To be honest we only test with the SPI version on Arduino, with modern hardware and the TFT_eSPI library extremely high speeds can be obtained. On mbed we have an example that uses the STM32F4 LTDC frame buffer hardware (it acts as an ARM peripheral with DMA and memory mapping), the results as you would expect are exceptional, and the boards "STM32F429 DISC1" are pretty cheap with an inbuilt hardware debugger. We also test with Adafruit GFX as well, as a lot of users use that library.

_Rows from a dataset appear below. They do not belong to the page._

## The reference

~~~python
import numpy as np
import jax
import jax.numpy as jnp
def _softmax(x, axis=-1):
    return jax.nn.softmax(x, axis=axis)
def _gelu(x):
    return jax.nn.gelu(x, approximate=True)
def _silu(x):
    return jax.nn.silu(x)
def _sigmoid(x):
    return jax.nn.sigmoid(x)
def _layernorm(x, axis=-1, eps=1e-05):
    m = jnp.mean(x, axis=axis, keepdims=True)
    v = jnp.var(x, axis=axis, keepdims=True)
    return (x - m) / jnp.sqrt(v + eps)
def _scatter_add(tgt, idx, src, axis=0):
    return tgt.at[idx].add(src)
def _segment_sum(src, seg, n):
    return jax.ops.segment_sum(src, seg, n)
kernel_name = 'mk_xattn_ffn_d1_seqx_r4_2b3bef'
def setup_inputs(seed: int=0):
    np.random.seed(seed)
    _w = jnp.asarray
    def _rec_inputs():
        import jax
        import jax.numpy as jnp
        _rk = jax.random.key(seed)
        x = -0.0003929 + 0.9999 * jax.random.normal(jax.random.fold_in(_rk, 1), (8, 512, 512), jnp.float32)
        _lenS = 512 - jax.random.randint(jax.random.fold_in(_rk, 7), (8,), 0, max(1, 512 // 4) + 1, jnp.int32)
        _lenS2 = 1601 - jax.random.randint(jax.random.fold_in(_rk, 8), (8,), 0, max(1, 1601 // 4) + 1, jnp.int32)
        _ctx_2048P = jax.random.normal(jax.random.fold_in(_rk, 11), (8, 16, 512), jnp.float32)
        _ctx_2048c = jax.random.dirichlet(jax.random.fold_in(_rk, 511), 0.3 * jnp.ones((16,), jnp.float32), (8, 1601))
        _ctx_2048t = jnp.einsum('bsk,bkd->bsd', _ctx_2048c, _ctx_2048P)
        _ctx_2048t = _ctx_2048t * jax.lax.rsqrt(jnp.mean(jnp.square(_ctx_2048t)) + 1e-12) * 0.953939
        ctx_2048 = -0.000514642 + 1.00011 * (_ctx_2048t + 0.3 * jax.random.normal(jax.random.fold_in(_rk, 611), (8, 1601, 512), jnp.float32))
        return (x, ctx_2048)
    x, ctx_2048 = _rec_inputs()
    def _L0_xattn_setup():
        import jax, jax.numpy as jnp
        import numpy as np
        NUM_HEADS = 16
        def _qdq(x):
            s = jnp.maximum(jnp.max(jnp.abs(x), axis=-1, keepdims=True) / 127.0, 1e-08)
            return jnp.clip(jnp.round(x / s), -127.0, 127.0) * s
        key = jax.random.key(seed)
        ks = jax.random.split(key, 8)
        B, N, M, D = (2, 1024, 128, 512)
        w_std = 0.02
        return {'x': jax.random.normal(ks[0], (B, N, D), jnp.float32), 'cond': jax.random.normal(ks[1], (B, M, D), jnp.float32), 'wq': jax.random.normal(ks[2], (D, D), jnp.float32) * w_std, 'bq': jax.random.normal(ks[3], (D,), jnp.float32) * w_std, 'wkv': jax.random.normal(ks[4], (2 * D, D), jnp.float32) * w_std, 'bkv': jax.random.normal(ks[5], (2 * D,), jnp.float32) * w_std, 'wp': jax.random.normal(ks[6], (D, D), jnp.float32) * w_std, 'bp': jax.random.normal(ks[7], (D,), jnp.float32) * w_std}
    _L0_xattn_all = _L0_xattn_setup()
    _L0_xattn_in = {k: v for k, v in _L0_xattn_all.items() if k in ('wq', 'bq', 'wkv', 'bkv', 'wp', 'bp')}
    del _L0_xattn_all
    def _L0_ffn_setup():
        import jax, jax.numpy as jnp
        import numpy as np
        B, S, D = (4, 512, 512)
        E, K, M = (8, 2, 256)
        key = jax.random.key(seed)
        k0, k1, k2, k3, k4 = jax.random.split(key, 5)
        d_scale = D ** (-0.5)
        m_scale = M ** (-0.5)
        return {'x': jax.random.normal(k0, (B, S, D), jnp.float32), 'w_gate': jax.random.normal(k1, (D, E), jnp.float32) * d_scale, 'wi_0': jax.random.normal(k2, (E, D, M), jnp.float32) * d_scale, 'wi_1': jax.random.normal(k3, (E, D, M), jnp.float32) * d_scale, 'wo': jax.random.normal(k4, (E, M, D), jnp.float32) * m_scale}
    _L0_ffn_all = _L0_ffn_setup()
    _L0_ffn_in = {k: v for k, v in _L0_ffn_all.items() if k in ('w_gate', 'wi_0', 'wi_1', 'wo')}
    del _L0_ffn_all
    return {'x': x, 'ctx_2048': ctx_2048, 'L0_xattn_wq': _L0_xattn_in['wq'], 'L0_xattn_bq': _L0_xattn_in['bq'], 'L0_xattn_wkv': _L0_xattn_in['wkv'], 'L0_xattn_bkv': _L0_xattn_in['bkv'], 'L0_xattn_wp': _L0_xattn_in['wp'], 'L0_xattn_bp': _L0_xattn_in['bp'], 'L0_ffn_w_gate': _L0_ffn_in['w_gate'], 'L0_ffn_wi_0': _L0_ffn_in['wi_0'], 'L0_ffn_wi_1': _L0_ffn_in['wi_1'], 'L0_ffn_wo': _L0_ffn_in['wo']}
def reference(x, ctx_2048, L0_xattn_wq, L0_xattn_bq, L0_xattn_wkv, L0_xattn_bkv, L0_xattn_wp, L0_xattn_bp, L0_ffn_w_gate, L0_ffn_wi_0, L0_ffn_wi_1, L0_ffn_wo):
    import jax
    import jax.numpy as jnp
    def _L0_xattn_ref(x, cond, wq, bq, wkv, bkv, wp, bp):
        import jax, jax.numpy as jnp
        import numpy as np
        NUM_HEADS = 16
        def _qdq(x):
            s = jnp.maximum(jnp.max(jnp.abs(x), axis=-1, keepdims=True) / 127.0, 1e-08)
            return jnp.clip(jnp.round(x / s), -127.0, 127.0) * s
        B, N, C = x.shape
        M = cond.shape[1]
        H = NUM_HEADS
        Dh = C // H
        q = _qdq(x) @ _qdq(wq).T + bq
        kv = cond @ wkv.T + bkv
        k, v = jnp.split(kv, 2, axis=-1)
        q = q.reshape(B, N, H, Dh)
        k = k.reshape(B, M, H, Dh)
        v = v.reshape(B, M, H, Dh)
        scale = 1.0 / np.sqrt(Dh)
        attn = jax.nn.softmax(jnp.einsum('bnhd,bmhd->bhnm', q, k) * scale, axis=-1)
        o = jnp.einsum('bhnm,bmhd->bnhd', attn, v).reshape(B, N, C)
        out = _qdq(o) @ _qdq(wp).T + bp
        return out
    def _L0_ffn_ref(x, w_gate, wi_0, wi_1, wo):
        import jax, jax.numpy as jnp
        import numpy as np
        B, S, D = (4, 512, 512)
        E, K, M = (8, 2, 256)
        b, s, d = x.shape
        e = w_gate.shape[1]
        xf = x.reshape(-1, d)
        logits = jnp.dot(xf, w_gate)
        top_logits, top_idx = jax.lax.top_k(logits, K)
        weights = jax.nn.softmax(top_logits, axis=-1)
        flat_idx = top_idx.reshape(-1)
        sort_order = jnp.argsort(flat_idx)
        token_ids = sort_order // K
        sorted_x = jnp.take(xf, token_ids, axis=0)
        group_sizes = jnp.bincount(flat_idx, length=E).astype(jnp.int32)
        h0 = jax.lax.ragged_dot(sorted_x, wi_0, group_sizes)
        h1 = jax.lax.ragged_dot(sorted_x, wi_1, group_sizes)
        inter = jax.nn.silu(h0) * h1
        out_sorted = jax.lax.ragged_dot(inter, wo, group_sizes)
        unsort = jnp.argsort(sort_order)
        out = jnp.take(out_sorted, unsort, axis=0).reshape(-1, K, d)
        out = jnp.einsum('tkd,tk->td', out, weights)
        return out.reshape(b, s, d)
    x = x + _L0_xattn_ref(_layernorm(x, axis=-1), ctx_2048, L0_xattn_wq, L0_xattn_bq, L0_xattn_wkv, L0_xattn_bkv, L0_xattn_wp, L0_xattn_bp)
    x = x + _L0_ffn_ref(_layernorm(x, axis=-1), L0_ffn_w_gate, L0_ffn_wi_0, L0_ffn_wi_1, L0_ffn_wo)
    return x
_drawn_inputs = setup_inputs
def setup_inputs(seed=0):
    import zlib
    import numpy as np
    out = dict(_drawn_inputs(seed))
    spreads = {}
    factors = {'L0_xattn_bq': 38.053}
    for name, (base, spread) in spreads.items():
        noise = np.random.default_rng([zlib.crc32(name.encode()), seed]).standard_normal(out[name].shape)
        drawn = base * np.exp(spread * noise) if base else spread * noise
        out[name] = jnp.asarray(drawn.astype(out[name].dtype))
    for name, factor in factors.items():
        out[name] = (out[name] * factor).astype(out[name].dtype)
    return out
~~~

Using FreeRTOS on a Mega 2560? That would seem quite a small board to use a multithreaded OS with, personally, I only use FreeRTOS on much larger boards (STM32F4, ESP32, RPI Pico). Something to bear in mind, some parts of Arduino are not thread-safe, using the Serial object on another thread I've not tried, you'd certainly not want to use it ever on any more than one thread, and there could well be assumptions about what thread it is running on. Especially on a MEGA 2560. I would just use a regular task manager task instead and use Serial.available() to check if anything is there, it does not block.
Something like
taskManager.scheduleFixedRate(10, [] {
while(Serial.available()) {
// read a byte from serial here and process..
}
});
Even within TcMenu, the assumption is that the core rendering code always runs on the main thread. Task manager integrates pretty well with FreeRTOS, so run a task manager loop on the main thread, and then you can offload work using CircularBuffers to be done on other threads.